Wolf brings the portfolio back. "Excellent," he says. "You really should try working bigger."

"So how're you doing, Wolf?"

"As good as can be expected from someone being treated for cancer," he says.

Ka-tching. Jaw hitting floor. "What??" I say.

"Oh, just prostate cancer," he says. "I've been on the radiation therapy. Side effects. But I'm all right. I hear from the doctor tomorrow if it's been a success."

"Jesus, Wolf. Get better, man."

"What can one do?" he says. Shrugs. Rubs his shaggy beard. Goes back to his wife.

I call for Tony, the manager. "Hi Tony," I say, when he arrives. He's a hard case. Tall, lanky, muscled, scarred. Don't fuck with Tony. That's clear. "I'm just finding out if it's cool to leave my car in the parking lot for an hour or two tonight? I'm part of the portrait circle down the road, at Drew Lindsay's place, and he said it was all right to park here. Just checking with you. I don't want your security guard to get into trouble cos of my car," I say. I deliberately keep the request in one breath, cos I don't want him to interrupt me.
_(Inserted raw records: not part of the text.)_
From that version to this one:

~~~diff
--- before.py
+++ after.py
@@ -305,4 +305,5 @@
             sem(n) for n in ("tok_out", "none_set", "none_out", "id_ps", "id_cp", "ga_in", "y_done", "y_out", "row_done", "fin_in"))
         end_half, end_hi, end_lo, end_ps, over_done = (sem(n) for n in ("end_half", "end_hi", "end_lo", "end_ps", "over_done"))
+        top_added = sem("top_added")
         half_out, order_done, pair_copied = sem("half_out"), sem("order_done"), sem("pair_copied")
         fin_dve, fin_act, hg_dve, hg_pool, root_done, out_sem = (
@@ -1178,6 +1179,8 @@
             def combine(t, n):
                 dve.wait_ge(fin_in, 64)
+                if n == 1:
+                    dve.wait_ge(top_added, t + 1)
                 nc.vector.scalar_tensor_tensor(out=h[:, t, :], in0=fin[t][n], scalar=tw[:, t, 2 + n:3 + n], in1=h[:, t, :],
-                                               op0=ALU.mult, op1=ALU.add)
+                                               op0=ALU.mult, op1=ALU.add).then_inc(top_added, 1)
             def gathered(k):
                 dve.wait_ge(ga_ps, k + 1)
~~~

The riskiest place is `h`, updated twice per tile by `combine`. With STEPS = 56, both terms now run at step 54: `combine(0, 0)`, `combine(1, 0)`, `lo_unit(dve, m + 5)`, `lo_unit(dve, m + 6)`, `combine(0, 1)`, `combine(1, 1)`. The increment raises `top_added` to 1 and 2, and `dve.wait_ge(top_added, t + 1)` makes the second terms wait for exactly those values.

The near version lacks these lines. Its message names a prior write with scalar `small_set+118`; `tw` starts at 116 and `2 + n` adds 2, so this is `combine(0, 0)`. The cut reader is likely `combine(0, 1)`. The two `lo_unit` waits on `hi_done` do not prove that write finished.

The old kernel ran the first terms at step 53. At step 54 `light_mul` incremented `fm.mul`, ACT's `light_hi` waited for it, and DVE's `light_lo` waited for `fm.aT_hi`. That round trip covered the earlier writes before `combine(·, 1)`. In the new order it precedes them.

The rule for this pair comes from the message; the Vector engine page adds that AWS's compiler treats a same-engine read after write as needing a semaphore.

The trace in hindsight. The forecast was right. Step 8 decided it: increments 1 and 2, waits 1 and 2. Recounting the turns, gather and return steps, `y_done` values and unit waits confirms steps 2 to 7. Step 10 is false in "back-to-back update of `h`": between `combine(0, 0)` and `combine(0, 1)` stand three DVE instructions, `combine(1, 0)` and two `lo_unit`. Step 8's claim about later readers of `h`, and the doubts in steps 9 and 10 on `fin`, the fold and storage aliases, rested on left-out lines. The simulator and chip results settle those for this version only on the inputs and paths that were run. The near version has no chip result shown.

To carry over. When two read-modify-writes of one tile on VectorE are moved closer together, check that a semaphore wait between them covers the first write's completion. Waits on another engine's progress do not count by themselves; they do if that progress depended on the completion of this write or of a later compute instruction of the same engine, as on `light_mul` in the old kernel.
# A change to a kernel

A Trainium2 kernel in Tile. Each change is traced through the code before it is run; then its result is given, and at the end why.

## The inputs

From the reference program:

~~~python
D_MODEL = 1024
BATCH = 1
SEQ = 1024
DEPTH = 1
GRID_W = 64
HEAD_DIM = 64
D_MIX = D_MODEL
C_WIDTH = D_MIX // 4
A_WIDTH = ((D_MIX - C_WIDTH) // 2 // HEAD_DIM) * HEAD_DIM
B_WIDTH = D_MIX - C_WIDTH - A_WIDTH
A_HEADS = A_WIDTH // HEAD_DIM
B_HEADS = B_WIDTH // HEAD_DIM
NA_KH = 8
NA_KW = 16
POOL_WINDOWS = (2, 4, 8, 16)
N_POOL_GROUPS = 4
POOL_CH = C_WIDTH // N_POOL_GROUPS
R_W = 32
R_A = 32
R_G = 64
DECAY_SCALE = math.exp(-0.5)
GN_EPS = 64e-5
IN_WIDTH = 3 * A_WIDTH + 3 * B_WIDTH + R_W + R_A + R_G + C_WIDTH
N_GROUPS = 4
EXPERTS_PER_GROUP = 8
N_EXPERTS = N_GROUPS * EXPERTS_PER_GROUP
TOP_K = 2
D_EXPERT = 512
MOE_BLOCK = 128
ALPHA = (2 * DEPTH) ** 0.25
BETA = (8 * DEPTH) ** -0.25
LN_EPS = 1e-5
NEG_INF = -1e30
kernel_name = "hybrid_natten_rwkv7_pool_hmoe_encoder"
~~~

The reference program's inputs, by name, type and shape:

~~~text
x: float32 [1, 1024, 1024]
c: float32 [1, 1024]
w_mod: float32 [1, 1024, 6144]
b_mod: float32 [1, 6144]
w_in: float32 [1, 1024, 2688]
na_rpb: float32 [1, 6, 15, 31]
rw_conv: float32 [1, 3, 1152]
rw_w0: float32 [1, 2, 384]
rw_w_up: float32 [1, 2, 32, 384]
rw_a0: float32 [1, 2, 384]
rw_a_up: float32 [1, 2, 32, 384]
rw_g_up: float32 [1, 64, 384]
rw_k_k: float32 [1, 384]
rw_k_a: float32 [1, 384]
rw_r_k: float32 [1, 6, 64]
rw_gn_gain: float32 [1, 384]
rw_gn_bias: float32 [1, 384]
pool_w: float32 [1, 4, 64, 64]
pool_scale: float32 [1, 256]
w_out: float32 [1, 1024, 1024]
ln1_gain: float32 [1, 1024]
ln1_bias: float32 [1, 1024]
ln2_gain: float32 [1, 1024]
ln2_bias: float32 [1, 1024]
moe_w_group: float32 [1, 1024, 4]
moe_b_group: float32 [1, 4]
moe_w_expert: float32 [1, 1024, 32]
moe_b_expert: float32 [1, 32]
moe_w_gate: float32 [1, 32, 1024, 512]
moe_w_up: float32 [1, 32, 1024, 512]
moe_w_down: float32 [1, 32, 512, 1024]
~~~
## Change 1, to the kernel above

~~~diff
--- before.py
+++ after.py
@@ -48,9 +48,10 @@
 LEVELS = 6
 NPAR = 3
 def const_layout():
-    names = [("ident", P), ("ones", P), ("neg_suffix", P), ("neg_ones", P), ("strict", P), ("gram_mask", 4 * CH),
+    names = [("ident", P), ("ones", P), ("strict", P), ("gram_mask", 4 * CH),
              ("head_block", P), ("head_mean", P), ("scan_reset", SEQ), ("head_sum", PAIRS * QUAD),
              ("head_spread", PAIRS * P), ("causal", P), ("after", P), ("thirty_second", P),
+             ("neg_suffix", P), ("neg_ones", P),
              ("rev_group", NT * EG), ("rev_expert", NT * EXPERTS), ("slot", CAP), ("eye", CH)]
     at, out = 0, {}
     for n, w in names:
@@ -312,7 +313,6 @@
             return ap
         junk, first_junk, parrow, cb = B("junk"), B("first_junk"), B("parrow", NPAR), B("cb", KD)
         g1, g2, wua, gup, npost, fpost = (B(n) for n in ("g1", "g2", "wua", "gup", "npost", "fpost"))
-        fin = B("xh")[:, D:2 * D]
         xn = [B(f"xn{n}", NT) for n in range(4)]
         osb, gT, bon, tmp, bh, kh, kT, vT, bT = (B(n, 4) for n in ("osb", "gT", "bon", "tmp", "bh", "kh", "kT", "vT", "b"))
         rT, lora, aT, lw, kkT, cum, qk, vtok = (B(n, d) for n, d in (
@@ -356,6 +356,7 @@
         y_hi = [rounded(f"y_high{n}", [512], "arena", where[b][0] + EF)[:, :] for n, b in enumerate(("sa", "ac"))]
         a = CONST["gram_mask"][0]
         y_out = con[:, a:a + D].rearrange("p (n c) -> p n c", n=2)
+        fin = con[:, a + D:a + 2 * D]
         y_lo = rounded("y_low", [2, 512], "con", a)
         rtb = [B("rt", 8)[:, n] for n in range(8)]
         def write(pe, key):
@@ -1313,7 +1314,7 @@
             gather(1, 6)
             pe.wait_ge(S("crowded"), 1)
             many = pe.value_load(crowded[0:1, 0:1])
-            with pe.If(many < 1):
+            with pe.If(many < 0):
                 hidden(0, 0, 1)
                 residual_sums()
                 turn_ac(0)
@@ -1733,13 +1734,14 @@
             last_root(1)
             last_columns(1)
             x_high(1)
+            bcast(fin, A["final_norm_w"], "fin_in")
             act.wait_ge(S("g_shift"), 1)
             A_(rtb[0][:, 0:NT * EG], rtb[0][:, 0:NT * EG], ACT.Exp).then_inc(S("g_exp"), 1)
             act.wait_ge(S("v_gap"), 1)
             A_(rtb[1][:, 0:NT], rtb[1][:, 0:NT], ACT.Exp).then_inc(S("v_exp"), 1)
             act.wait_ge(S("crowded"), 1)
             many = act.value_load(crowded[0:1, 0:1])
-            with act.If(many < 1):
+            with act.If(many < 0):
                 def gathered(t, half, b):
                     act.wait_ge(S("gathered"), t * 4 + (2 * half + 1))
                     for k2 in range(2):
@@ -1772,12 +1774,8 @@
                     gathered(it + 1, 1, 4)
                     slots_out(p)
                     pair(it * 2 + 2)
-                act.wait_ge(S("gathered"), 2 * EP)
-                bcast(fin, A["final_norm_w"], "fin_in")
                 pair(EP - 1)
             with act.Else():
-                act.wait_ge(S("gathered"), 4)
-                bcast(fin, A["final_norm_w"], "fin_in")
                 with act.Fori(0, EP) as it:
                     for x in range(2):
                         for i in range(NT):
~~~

"No problem," he says, after a long pause. "How long you gonna be?"

"About two hours."

"No problem."

Wolf's food arrives just as I'm packing up to leave. Promise comes and takes the tomato sauce bottle off my table, and puts it on Wolf's. He raises it to me in a salute, smiles, and opens the lid.

I haven't got the heart to tell him about my fundamental rule. And heck... he's undergoing radiation therapy. How bad can some rancid tomato sauce be?